Should I Supplement My Medicare Parts A & B?

Updated: Aug 29



The Medicare program was created on July 30, 1965, by President Lyndon B Johnson. Medicare was never intended to cover all of an individual’s hospital and medical costs. Basic Medicare covers about 80% of the hospital and medical expenses for Medicare beneficiaries. A Medicare beneficiary is an individual who is entitled to benefits under Medicare Part A and enrolled under Medicare Part B or enrolled in both Medicare Part A and Part B and who resides in the United States.

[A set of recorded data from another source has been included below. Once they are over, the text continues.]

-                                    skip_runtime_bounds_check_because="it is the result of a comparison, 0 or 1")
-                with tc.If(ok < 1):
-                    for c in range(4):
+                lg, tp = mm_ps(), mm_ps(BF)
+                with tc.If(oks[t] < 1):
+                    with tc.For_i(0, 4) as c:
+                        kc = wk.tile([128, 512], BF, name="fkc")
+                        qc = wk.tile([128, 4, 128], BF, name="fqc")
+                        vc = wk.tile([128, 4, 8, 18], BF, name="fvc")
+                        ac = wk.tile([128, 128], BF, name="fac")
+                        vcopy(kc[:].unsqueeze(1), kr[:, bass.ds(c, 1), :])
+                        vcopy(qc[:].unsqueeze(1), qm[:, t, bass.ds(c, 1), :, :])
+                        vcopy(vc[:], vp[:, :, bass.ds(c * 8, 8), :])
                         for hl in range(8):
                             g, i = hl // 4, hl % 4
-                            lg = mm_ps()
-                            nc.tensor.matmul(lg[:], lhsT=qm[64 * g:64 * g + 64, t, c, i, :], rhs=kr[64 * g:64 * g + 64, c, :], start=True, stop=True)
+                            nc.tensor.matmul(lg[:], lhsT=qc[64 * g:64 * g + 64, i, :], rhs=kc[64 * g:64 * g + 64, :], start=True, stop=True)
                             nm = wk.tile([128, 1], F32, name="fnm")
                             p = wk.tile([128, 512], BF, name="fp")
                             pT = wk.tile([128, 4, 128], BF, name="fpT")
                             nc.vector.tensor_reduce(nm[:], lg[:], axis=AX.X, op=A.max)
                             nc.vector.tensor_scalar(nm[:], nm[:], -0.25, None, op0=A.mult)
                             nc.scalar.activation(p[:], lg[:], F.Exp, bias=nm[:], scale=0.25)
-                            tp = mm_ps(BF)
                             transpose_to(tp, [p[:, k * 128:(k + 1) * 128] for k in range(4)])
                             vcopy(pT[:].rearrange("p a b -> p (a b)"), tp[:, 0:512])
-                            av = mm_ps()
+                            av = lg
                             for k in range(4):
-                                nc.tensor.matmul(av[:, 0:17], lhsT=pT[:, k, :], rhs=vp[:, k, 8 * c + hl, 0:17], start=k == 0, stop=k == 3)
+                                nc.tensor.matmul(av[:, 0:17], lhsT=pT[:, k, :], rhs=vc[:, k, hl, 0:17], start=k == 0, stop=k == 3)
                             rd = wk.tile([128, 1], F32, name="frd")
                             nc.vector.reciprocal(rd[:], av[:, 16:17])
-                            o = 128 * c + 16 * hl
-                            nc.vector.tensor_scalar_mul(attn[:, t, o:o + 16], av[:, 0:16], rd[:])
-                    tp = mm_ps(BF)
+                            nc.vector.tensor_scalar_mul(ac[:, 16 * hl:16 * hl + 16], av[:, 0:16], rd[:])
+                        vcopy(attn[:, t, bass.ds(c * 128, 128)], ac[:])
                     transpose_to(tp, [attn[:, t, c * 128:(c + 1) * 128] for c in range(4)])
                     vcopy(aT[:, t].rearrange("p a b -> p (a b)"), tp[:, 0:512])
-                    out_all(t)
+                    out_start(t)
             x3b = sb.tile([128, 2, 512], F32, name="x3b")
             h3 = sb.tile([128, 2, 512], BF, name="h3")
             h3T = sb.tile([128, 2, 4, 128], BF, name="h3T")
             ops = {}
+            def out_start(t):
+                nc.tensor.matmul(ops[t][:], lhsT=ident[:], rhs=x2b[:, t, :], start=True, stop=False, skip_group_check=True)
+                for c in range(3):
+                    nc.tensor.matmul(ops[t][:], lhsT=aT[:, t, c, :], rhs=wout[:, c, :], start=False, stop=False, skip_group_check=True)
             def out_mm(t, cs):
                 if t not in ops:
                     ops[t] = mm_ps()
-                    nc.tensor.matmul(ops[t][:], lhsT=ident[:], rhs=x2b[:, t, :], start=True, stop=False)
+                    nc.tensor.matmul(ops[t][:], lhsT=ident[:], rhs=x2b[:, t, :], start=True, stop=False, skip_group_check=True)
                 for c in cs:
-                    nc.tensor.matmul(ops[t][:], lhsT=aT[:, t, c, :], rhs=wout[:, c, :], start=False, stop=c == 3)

In the past, Medicare beneficiaries have primarily purchased Medigap or Medicare Supplement plans to cover the “gap” that Medicare does not cover. In addition to Medicare supplement coverage a Medicare beneficiary can pick up a prescription drug plan (or Part D). This will cover most prescriptions that Medicare does not cover.


Many individuals are now opting to purchase Medicare Advantage plans from private insurers. In this instance, the Medicare Advantage plan becomes their Medicare. By law, Medicare Advantage plans must cover what Medicare A & B covers. A Medicare Advantage plan is NOT a Medicare supplement.


Most Medicare Advantage plans also offer many other benefits not afforded by Medigap plans, such as coverage for prescriptions, dental, vision, and other supplemental benefits such as coverage for Over-the-Counter medications, etc.